Choosing a broker is like choosing a mate, but harder.
There is no real estate Tinder, so you have to go out and find your broker the old fashioned way. In case you need ideas on how to stalk Brokers, see the list below:
- Walk your neighborhood for signs.
- Go online to a real estate website to get names. Look around to see what offices are in the area you want to work in rather than the one you live in.
- Go to open houses. Talk to the agents there. Ask about the company they work for and engage in conversation. Tell them that you are about to get licensed and need pointers. Most agents will be glad to talk to you. Some will even try to recruit you to their company.
- Friend/follow agents on social media in the field and stalk their friend list. Agents often discuss their brokerage. You will be able to get an idea about the culture and training as well as the pros and cons of individual offices.
- Network with other students from your real estate class. You will all be going through the same process, so share knowledge and questions with your peers.
Once you identify the brokers that you want to interview with, set up meetings. Make sure to be on time (not early or late) for your meeting and be dressed professionally. Some agents bring a resume with them, but I do not think it is necessary. I suggest researching the company and the office to walk into the meeting informed. Be prepared with a list of questions, as well as expecting them to give you a presentation on why their brokerage is best. Most brokerages are looking to hire as many agents as they can, so it is almost a sure thing that you are hired the moment you walk through the door. Despite this fact, come in armed with a plan to share with the broker on how you are going to obtain clients.
There are many questions to ask. Here is a list to get you started:
- What kind of training do you offer?- You will need training on how to write up contracts, how to show property, use the MLS, submit office files and so forth. Find out how the broker plans to train you. Are there classes, videos or one on one? Do you have to pay for the classes?
- Who will my supervisor be? Do I have direct access to them for help? Lack of training and support is usually the reason why good agents fail, and it isn’t their own fault. Real Estate isn’t rocket science, but the stuff you learned in class is only the beginning. The real learning begins once you have your first client. Set yourself up for success by making sure there will be training and support readily available.
- How do we handle conveyancing? Is there a conveyancer or do you do it yourself? Is there a charge to the agent? The client?

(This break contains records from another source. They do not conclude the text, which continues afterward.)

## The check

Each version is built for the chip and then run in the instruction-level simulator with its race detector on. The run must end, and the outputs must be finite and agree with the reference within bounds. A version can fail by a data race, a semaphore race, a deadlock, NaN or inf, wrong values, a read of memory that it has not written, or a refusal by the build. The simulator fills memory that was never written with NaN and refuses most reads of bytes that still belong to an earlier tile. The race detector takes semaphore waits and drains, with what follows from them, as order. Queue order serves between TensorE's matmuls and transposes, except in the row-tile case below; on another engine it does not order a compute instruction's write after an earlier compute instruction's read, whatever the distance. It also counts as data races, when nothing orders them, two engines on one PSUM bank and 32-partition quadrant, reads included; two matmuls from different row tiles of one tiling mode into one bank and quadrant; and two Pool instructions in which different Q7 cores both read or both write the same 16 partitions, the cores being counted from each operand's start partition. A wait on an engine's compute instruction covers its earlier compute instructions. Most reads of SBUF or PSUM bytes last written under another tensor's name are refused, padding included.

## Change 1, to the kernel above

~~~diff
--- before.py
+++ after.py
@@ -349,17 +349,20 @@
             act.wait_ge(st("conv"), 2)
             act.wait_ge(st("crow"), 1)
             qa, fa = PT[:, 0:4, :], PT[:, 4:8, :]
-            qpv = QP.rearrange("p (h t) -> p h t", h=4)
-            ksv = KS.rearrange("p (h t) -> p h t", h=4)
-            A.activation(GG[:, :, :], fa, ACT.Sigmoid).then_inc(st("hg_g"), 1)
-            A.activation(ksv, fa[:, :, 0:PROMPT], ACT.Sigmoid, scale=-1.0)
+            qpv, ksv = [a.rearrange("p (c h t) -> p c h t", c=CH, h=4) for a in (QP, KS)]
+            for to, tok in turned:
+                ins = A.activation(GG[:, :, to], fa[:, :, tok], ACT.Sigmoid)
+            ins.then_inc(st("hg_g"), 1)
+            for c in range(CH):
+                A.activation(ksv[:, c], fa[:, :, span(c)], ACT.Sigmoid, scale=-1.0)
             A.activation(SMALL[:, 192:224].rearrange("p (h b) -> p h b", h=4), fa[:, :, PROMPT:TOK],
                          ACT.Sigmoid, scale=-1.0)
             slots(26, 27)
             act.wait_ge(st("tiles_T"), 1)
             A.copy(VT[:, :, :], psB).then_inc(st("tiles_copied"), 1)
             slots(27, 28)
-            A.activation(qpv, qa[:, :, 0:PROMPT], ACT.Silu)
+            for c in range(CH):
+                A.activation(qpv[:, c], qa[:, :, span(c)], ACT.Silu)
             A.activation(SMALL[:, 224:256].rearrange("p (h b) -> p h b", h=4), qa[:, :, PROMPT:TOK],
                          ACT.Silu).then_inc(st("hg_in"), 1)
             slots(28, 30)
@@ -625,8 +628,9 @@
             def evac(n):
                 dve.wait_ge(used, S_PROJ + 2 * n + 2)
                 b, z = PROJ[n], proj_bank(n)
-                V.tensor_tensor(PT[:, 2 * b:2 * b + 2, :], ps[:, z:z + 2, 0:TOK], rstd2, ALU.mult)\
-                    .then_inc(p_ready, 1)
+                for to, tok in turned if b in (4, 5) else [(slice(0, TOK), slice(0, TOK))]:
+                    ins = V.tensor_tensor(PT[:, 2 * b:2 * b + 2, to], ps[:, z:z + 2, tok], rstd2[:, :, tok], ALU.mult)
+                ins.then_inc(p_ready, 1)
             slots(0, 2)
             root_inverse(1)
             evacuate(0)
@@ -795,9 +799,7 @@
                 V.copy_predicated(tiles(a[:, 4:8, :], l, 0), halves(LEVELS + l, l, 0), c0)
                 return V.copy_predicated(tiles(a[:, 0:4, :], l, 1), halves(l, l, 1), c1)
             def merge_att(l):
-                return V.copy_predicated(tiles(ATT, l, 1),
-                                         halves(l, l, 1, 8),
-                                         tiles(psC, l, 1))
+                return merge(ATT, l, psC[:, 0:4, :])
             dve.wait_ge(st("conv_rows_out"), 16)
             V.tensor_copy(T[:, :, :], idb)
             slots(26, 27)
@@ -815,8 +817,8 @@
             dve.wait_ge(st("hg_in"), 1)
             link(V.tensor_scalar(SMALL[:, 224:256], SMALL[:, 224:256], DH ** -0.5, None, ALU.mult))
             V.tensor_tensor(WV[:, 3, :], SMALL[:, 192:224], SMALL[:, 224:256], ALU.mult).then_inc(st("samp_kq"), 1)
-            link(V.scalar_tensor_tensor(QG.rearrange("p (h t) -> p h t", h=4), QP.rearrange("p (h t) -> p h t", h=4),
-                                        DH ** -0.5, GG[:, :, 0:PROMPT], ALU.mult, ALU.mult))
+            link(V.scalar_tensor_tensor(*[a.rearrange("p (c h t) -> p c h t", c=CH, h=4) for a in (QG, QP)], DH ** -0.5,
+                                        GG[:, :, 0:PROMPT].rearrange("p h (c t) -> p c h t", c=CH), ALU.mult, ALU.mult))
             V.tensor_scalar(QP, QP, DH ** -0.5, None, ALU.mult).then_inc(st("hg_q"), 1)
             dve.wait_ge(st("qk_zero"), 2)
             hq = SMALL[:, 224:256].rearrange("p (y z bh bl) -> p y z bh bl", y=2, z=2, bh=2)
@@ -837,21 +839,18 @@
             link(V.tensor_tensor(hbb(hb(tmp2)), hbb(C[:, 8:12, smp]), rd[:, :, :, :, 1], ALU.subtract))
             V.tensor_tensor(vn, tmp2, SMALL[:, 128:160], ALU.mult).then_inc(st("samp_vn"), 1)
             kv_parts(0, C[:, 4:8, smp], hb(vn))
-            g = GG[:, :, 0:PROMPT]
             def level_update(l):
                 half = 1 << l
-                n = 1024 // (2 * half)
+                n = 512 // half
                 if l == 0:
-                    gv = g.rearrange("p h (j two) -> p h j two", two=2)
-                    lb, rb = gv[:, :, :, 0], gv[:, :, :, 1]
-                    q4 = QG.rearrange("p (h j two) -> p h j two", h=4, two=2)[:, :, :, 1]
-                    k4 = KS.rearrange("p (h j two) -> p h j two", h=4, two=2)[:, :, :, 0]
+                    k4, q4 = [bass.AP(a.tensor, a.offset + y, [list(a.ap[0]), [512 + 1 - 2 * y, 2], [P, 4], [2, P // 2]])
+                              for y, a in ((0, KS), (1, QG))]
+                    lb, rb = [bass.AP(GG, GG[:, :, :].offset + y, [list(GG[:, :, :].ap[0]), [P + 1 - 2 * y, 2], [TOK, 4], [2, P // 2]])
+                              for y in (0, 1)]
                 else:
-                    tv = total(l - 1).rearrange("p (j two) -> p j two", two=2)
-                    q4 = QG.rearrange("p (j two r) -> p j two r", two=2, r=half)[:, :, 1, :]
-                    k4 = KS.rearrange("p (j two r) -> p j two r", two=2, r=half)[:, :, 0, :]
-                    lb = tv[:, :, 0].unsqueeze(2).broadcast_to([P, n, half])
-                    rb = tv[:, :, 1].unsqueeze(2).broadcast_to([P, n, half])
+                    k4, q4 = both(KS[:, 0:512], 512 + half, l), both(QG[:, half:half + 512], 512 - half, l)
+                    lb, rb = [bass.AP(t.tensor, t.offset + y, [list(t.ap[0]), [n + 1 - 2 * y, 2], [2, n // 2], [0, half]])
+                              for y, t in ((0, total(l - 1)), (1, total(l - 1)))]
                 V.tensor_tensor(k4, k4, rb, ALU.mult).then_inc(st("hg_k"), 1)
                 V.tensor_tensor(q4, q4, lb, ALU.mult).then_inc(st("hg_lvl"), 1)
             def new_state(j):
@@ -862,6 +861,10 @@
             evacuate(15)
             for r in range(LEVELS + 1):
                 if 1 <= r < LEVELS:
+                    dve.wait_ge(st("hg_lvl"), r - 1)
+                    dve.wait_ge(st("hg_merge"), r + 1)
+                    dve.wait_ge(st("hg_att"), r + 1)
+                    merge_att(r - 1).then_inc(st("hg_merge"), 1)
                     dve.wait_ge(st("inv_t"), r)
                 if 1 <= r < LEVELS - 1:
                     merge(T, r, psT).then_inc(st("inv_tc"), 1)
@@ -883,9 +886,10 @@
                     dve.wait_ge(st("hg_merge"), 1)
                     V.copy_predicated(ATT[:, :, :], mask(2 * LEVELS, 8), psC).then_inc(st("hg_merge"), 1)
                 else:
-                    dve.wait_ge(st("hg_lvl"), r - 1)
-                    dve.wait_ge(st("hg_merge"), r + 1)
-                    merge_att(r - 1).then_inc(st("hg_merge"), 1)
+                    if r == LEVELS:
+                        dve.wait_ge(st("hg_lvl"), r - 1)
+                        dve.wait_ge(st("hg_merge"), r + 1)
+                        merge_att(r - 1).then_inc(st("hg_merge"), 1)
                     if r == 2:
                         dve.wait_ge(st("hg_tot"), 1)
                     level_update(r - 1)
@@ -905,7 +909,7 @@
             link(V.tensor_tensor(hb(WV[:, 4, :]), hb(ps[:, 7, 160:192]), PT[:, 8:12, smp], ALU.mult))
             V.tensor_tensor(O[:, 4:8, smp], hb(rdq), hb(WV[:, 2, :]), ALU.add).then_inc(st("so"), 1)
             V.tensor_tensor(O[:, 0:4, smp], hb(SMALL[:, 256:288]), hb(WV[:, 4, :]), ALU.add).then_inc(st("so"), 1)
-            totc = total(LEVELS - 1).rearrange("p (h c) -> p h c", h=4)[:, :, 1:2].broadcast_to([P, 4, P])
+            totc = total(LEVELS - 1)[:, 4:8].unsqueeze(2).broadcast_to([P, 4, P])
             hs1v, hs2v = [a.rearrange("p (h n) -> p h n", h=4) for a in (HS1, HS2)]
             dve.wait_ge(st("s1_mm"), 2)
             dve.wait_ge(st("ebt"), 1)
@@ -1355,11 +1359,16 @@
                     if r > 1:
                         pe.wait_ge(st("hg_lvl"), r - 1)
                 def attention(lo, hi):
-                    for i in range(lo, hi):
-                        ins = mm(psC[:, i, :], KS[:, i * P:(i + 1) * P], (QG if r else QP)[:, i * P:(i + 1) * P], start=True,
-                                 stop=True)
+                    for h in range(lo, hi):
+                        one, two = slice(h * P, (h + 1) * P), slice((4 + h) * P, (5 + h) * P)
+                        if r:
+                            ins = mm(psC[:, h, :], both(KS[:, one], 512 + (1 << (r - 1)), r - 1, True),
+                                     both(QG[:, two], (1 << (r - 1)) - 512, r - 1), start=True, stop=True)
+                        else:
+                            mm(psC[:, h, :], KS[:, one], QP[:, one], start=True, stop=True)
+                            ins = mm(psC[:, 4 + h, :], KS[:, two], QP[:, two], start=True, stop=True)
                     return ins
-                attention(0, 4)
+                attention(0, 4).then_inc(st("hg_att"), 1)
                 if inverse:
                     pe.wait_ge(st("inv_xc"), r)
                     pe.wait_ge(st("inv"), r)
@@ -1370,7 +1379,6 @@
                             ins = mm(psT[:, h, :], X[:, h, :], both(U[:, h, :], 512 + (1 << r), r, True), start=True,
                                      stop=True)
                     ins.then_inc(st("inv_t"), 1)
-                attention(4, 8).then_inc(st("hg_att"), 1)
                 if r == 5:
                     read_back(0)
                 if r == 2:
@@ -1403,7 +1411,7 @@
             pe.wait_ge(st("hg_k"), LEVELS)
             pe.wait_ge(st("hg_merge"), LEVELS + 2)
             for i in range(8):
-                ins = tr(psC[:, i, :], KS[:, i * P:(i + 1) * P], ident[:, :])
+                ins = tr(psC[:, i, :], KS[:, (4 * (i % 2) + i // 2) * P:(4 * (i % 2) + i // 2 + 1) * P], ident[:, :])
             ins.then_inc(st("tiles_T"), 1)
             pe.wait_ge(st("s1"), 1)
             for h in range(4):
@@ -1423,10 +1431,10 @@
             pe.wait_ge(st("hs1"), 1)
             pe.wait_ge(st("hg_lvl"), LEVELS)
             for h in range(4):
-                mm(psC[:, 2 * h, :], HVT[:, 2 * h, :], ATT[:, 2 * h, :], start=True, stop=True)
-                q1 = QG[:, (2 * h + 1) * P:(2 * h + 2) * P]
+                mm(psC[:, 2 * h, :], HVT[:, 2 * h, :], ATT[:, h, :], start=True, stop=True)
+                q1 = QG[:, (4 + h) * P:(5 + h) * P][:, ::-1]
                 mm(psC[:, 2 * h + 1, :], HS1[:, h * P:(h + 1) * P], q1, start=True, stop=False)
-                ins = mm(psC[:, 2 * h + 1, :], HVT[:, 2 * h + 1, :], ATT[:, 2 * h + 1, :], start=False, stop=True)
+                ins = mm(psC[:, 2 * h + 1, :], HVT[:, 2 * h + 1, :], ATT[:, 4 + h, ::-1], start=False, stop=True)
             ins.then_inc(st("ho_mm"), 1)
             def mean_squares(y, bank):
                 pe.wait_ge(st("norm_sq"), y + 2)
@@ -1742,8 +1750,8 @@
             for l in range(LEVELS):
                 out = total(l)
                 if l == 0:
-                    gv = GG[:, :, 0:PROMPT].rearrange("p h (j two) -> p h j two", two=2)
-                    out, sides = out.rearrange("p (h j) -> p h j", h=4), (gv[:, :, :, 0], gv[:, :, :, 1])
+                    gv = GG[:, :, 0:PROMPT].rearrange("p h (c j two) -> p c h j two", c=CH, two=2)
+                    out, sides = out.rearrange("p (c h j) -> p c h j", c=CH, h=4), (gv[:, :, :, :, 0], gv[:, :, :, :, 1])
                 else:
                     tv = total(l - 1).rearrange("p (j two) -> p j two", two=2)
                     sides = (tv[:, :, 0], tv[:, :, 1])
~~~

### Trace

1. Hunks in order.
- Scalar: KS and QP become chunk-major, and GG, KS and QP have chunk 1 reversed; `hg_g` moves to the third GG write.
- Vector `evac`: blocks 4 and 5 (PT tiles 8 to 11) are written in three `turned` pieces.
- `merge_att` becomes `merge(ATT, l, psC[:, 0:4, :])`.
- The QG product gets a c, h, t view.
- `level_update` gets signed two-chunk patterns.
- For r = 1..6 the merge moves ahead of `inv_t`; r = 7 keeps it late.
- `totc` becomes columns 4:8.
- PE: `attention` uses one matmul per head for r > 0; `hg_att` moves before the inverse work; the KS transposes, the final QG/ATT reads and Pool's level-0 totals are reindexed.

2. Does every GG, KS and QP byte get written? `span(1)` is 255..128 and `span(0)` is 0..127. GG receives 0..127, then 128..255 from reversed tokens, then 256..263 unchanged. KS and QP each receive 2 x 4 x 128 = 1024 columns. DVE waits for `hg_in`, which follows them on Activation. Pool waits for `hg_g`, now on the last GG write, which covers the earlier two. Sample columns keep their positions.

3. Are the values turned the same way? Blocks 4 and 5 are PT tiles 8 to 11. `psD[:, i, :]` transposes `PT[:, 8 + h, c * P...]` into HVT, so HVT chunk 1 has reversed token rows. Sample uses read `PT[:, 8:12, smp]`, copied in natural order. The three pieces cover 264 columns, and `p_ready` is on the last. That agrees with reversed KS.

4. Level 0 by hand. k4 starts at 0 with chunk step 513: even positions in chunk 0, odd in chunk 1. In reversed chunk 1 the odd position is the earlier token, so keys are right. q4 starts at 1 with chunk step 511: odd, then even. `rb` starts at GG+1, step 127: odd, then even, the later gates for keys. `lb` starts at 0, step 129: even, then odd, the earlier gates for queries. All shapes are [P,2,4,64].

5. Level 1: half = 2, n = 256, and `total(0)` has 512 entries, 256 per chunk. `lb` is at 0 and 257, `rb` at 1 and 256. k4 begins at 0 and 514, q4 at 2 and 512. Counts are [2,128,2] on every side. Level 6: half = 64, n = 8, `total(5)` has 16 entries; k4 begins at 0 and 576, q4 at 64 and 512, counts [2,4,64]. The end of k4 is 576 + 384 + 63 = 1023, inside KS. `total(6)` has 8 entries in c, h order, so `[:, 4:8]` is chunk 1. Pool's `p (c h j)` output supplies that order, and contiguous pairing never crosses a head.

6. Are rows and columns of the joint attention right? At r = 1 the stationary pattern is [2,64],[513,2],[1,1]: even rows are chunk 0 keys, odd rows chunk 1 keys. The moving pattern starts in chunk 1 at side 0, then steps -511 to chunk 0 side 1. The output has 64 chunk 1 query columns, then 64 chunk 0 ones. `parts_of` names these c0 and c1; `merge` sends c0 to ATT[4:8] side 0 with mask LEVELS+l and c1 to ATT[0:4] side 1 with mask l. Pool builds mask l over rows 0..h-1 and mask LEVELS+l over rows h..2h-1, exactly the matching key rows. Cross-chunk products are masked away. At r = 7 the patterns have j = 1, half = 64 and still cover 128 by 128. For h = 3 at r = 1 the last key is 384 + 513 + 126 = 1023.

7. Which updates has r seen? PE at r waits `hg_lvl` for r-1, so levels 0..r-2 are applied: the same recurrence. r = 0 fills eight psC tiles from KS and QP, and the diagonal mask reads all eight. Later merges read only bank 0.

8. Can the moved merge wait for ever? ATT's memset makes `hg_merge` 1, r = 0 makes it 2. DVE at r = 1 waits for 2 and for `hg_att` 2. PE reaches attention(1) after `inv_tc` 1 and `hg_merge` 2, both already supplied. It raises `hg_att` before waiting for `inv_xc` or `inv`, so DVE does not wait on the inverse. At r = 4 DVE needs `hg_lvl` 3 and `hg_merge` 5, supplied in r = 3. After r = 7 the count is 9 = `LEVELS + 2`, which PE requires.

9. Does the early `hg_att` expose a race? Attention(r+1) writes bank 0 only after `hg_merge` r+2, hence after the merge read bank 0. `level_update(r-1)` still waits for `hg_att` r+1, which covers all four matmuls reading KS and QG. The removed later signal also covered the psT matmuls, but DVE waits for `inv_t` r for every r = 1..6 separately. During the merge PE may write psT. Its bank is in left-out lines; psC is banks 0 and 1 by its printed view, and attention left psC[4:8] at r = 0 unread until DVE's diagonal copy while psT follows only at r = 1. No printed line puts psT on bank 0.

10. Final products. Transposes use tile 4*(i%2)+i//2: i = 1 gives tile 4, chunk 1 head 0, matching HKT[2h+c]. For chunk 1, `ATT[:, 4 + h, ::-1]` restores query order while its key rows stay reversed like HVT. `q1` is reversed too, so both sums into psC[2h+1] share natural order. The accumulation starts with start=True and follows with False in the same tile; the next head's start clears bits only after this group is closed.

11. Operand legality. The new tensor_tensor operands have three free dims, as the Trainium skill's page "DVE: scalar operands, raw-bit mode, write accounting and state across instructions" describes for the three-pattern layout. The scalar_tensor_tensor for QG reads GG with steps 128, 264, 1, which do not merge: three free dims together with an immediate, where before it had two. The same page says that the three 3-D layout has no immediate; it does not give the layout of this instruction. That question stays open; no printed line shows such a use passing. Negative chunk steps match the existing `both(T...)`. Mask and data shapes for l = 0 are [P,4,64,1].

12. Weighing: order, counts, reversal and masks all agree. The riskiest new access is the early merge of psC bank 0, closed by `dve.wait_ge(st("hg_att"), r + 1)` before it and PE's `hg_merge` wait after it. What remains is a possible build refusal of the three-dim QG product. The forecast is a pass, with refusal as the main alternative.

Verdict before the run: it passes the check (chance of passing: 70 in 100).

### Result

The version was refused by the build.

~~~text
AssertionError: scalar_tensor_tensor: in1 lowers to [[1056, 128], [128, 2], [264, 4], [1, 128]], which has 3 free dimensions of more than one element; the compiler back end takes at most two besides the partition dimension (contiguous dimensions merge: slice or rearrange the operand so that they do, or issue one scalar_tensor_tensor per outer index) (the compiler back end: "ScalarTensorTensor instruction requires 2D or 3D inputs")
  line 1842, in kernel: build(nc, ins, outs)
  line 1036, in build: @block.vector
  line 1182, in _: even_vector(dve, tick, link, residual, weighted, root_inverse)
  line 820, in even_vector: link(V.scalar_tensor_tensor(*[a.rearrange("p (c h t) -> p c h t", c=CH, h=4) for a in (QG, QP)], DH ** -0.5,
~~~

- How much flexibility do you have with listing contracts? Is there a minimum length or commission that the broker requires? Do you allow Exclusive Agency? These are higher level questions that may not resonate with you yet, but be aware of them- they will begin to make more sense as you gain experience. They are indicative of the flexibility of the office policy and the amount of creativity the broker allows. In my office, we have a motto: If it is ethical and it is legal, we can do it! Whatever it takes to make the deal work for the client.
- Do you allow teams? Do you allow partners?
- Where is my business coming from? Do you supply leads? Do you charge for them?
- Do you carry E&O insurance? Do you pay? What is the charge to me? E&O is Errors and Omissions and it covers you in the case of a claim. A doctor wouldn’t practice without malpractice insurance, so don’t even consider working for a broker who doesn’t carry E&O.
- What are your fees to buyers? To sellers? To agents? Some companies pass conveyancing or transaction fees along to buyers or sellers. Be aware of this and reach inside to see how you feel about it. Although it is common practice in the industry, it doesn’t feel right to me, so we don’t charge any fees. When I was an agent, I worked for a large company for a short time and they charged a $395 fee to the buyer at settlement. Everytime I had to explain it to the buyer I got a little bit of anxiety because it felt wrong to me to charge them extra for just doing my job. And the fee went to the company, it didn’t even go to me.
- What is the commission split you offer? Even if a broker promises you a large split, be sure to take into account any fees they charge you that end up offsetting that large split. Also be aware of something that sounds too good to be true, because as my mother always said….
Make note that the commission split was the very last question on the list. Most people make this one first on the list, but there are so many more important items to discuss before that. This is only a partial list of questions to ask, and some of them may not pertain to you and your business. As you interview with brokers and hear their presentation, it may bring topics to your awareness
3 Important things to remember:
- You are in the position of power here. Some brokers might not want to tell you that, but I will. That license you have is valuable, and most brokers would be thrilled to have you. You help them grow the company and bring in revenue.
- Most people don’t marry their high school sweetheart. You don’t have to find your forever home right now. You don’t know what you don’t know and this is a learning process. Pick the office that feels like the best fit and then get started. You can always move as you grow.
- As stressful as this is, remember that change is often hard but the pain will be worth it. You chose a career in real estate, so get moving and get started.
I hope this list of questions is helpful, but the most important criteria of all in choosing a broker isn’t on any list. It is a feeling in your gut, and your gut is usually right. Use these questions as a way to help your intuition make a decision. The place you choose to hang your license will not only have an impact on your success or failure in the real estate business, it will have an impact on your life as a whole. When you find the right fit- the place to call home- you will achieve balance and “work to live” rather than “living to work.”